Долгое время люди не могли понять, как это им удается. Из-за того что лишайники росли на голых скалах без очевидных признаков питания и не давали семян, многие люди – в том числе ученые – считали, что это камни, постепенно превращающиеся в растения. «Неживой камень самопроизвольно становится живым растением!» – радовался в 1819 году один из исследователей, доктор Хорншух[337].
При более близком рассмотрении оказалось, что лишайники – существа скорее интересные, чем загадочные. По существу, это партнерство грибов и водорослей. Грибы выделяют кислоты, растворяющие поверхность камня, освобождая минералы, которые водоросли превращают в достаточное для обоих количество продуктов питания. Не очень захватывающее, но явно успешное решение. В мире насчитывается более двадцати тысяч видов лишайников.

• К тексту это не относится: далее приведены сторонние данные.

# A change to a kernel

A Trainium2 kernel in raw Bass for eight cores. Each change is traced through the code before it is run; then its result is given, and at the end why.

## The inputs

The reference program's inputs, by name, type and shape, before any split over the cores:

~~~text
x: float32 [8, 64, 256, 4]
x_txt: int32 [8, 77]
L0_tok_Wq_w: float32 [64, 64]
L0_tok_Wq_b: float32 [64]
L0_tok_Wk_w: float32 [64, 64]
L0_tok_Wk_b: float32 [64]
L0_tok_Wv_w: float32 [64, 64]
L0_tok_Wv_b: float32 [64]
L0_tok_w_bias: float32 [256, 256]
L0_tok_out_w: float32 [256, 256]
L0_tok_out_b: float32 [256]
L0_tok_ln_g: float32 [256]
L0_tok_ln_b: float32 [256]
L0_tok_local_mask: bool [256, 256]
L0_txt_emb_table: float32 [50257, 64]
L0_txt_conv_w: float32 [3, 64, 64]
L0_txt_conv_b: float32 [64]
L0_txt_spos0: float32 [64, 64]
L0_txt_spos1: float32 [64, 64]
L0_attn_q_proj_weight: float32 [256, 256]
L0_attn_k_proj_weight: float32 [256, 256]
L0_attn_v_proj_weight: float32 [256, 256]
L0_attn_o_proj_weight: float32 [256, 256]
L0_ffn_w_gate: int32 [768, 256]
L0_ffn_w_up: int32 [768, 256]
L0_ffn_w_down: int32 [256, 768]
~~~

Как и большинство созданий, процветающих в суровых условиях, лишайники растут медленно. Чтобы вырасти до размеров рубашечной пуговицы, лишайнику может потребоваться более полстолетия. А те, что размером с обеденную тарелку, как пишет Дэвид Аттенборо, «возможно, насчитывают сотни, а то и тысячи лет». Трудно представить более скудное существование. «Они просто существуют, – добавляет Аттенборо, – подтверждая трогательный факт, что даже на самом примитивном уровне жизнь, очевидно, протекает просто ради самой себя».
Легко упустить из виду эту мысль – что жизнь просто есть. Как люди, мы склонны полагать, что жизнь должна иметь смысл. Мы строим планы, к чему-то стремимся, испытываем желания. Хотим без конца пользоваться всеми благами дарованного нам пьянящего существования. Но что есть жизнь для лишайника? И все же его стремление существовать, быть ничуть не слабее нашего – можно утверждать, что даже сильнее. Если бы мне сказали, что придется десятки лет оставаться пушистым налетом на каком-нибудь камне в лесной глуши, думаю, что у меня пропала бы всякая воля к жизни. А у лишайников не пропадает. Подобно практически всем живым существам они будут подвергаться различным невзгодам, терпеть любые обиды ради лишнего мгновения жизни. Словом, жизнь хочет быть. Но – и тут интересный момент – большей частью она не хочет, чтобы ее было много.